Billionaires tax would take aim at unrealized gains on assets, most profitable corporations

Democrats hope to generate at least $200 billion in new revenue over the next decade from the tax

The broad strokes of the proposal announced by Sen. Ron Wyden, D-Ore., to tax the country's billionaire class to help fund President Biden’s legislative agenda was laid out early Wednesday as a two-pronged strategy to take aim at the wealthiest individuals and corporations.

Wyden said that under the proposal, about 700 of the country’s richest will be forced to pay unrealized gains from their assets. The proposal also calls for a 15% corporate minimum tax on the country’s most profitable corporations.

The tax would start being enforced in 2022. Those impacted would own over $1 billion in assets or pull in $100 million a year for three straight years.

Democrats have been working to muster enough votes to pass Biden's Build Back Better agenda, and believe that Americans would be willing to see the country's richest, like Elon Musk and Jeff Bezos, pay more in taxes. Many billionaires have seen their fortunes significantly increase after the COVID-19 outbreak while many Americans are struggling.

Sens. Elizabeth Warren, D-Mass., and Ron Wyden, D-Ore., speak to reporters about a corporate minimum tax plan at the U.S. Capitol Oct. 26, 2021 in Washington, D.C. (Photo by Drew Angerer/Getty Images) (Getty / Getty Images)

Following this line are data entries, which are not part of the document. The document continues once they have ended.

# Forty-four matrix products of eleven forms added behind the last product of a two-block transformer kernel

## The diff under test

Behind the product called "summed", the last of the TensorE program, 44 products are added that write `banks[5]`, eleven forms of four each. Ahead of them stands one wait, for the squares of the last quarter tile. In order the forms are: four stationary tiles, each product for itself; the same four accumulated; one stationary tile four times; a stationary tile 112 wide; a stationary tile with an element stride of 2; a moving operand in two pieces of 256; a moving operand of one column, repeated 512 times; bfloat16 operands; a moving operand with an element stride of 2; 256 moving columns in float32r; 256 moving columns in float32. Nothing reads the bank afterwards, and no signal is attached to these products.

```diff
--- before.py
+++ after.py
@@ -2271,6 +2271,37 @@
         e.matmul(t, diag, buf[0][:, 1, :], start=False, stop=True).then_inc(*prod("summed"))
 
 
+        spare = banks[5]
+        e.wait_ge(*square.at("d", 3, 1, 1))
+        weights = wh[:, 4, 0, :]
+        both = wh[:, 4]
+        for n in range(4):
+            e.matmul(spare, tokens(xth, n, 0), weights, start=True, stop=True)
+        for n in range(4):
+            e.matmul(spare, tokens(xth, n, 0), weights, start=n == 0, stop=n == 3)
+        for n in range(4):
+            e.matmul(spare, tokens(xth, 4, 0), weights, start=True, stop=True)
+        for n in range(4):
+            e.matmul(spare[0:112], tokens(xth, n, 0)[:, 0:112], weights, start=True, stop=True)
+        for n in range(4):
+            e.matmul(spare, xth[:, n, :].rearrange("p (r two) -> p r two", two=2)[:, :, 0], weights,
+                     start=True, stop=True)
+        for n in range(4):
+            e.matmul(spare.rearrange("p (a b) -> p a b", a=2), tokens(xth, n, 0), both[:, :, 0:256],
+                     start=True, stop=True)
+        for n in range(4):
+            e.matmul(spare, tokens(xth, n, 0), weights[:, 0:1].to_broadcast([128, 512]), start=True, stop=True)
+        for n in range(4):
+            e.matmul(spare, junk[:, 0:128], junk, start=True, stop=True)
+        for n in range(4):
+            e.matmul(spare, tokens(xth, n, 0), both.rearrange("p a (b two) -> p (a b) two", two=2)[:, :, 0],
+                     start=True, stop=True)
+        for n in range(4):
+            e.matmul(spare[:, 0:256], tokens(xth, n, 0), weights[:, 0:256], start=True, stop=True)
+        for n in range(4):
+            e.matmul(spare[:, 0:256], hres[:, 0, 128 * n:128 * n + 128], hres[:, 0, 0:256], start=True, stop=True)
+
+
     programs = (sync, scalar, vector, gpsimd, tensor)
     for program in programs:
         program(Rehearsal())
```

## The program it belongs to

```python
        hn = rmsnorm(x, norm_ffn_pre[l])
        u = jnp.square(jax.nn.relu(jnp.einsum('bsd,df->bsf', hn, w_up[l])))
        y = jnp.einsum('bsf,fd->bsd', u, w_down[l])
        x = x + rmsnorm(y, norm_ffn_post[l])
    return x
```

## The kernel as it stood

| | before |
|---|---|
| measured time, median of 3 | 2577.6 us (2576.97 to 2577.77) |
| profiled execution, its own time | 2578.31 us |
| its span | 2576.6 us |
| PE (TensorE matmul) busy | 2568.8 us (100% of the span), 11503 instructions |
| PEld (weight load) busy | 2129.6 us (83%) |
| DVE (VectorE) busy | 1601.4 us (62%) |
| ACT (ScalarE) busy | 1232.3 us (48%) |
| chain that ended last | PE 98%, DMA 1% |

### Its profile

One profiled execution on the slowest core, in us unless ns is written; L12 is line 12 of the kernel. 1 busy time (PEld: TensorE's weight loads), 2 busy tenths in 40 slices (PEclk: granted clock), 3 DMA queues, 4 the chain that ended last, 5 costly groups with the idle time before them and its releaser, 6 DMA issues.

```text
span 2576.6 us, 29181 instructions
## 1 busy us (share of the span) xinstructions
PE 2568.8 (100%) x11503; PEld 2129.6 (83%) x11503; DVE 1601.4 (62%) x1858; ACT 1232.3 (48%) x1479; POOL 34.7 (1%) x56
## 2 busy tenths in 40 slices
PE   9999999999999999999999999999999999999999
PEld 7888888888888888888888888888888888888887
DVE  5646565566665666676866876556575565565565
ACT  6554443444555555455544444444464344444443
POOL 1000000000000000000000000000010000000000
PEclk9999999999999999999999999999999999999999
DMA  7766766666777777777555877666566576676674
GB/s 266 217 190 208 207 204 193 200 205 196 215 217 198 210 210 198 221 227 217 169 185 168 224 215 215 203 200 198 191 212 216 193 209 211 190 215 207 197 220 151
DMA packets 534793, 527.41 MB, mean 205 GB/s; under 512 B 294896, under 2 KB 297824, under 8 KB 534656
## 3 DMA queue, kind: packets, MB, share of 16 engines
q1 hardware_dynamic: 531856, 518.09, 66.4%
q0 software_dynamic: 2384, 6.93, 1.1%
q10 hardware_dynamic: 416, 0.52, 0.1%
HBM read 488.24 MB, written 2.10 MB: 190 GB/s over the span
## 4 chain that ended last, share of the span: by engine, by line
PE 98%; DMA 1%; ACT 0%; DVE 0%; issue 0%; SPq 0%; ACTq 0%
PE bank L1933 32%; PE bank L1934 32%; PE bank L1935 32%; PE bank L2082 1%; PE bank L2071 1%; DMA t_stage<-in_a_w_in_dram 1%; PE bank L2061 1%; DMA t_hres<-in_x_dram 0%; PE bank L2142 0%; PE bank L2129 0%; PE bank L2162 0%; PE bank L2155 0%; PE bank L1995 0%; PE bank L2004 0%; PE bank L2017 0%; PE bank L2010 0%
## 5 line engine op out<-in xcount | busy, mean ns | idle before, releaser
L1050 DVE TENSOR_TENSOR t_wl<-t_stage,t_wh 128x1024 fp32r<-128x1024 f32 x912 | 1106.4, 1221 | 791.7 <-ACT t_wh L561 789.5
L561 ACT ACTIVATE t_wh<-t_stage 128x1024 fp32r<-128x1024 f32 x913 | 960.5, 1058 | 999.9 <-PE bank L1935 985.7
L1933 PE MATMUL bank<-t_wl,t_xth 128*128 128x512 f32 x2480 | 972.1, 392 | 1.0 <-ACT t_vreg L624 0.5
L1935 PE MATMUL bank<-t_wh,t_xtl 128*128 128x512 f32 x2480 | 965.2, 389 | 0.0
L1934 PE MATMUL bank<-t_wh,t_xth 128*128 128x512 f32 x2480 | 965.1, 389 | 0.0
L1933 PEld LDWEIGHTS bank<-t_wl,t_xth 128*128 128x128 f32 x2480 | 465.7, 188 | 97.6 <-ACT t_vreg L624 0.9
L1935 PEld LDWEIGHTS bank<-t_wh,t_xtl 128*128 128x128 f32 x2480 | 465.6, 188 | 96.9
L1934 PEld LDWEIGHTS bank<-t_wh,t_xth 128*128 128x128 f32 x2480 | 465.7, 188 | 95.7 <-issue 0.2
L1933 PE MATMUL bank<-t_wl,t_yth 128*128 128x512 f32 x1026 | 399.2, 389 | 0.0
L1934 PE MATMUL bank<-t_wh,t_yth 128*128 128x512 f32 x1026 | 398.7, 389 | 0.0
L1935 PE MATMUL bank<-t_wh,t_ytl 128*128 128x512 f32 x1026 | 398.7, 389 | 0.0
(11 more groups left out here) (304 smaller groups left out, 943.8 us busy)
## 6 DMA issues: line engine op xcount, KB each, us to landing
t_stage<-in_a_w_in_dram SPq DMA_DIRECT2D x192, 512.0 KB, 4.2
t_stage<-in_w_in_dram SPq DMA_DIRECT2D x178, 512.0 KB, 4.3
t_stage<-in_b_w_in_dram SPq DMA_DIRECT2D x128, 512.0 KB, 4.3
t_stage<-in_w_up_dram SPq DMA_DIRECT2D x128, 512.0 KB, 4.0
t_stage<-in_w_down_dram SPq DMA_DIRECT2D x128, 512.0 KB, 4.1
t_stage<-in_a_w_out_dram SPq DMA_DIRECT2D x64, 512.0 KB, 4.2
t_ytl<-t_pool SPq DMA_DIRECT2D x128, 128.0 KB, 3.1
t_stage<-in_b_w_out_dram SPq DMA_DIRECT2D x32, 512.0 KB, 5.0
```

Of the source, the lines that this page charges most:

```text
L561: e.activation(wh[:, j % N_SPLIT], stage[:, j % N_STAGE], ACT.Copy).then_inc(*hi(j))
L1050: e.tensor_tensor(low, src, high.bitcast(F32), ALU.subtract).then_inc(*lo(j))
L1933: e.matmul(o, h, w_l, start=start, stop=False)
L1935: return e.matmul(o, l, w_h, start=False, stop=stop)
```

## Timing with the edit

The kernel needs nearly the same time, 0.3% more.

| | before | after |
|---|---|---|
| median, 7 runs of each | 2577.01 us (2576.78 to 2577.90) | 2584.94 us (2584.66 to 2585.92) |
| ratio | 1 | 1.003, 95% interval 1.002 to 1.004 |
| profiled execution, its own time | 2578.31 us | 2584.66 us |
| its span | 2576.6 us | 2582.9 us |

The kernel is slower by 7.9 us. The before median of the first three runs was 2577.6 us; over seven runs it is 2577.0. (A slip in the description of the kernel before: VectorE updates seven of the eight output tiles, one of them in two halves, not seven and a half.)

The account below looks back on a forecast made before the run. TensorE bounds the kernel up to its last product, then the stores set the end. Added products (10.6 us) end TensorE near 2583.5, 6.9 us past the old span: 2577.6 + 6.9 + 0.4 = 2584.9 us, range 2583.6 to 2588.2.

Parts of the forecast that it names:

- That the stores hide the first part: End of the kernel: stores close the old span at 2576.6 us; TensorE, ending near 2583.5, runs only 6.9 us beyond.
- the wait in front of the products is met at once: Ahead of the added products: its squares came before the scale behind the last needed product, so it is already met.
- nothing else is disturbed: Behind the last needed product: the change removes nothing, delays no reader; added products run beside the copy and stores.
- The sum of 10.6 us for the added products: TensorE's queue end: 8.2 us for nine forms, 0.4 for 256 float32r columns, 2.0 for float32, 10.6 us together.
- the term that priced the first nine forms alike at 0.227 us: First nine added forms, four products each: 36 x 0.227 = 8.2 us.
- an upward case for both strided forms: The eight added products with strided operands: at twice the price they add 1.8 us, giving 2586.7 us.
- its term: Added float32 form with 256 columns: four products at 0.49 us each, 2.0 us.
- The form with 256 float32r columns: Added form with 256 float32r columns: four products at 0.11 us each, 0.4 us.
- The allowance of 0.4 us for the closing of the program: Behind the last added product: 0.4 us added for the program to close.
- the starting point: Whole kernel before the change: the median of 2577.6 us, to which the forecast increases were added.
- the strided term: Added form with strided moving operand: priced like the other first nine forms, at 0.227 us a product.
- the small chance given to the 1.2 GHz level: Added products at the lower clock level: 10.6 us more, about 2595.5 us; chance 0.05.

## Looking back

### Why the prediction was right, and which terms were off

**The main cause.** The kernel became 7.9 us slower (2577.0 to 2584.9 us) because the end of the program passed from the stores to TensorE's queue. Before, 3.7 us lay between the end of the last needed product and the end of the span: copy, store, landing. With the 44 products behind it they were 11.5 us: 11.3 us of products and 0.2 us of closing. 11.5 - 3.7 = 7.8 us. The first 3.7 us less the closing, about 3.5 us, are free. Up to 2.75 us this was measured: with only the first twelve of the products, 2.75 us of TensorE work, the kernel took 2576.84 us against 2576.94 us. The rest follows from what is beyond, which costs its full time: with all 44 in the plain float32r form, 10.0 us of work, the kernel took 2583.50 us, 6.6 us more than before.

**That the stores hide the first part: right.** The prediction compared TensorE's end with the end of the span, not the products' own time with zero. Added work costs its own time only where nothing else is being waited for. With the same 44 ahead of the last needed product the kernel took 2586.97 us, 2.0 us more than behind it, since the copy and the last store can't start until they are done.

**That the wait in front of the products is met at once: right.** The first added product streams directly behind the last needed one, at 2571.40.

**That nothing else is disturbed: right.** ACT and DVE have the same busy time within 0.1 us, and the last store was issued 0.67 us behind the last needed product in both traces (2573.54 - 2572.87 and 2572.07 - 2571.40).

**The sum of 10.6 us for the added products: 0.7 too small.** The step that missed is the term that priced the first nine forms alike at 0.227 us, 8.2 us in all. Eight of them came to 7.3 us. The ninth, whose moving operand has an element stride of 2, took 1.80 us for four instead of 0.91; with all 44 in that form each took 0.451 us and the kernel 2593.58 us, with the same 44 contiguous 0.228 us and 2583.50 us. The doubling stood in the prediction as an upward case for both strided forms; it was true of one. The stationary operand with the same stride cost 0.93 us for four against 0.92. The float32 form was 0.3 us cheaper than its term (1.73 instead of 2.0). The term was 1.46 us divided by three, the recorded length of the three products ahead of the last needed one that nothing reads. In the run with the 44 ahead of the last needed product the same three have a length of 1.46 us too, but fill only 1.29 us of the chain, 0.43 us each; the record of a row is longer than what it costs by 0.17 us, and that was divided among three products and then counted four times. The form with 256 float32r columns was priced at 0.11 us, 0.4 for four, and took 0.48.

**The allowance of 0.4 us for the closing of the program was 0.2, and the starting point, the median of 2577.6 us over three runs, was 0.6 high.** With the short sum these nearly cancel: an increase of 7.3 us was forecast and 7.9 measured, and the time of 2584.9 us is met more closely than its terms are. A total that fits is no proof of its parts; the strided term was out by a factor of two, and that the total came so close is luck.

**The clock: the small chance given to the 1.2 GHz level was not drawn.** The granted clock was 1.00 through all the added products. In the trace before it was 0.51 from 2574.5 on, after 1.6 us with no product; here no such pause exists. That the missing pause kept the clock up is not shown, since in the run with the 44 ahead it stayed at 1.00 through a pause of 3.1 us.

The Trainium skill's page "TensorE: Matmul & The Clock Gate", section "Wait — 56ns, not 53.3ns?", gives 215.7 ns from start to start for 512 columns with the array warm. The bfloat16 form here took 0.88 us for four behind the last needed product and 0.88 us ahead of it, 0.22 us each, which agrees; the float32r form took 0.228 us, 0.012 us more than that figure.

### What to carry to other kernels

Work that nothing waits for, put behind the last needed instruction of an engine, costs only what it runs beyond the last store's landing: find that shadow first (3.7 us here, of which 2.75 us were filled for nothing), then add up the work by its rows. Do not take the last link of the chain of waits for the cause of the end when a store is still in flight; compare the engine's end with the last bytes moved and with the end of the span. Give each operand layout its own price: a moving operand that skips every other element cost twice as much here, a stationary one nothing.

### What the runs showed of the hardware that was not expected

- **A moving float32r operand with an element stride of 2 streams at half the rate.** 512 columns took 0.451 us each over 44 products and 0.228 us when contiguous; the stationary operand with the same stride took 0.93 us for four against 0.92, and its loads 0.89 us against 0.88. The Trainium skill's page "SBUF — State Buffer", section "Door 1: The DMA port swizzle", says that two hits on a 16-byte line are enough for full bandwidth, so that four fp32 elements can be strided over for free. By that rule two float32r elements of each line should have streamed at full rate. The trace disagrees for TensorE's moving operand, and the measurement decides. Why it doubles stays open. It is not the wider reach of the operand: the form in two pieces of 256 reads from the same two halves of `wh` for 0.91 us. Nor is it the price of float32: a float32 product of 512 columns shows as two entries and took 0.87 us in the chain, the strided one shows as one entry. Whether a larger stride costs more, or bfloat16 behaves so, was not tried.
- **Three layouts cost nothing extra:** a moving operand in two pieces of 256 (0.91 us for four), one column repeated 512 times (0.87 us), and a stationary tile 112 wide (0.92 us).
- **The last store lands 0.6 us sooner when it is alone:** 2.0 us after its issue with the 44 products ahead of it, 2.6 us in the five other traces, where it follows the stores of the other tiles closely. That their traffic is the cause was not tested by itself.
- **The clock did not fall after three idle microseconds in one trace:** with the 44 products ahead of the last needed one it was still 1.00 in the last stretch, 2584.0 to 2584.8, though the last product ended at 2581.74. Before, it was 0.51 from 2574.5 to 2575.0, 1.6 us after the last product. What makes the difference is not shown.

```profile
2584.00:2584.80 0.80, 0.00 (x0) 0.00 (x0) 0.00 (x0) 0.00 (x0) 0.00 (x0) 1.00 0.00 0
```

Democrats have been trying to win the support of Sens. Joe Manchin and Kyrsten Sinema and the move seems like a step in the right direction. Manchin told reporters that he supported the new way to ensure the wealthy pay their "fair share." Sinema has also endorsed the proposal for the minimum tax on the most profitable companies.

The business tax proposal is "a commonsense step toward ensuring that highly profitable corporations—which sometimes can avoid the current corporate tax rate—pay a reasonable minimum corporate tax on their profits," Sinema said, according to the Wall Street Journal. The paper pointed out that the White House also backed the plan on Tuesday.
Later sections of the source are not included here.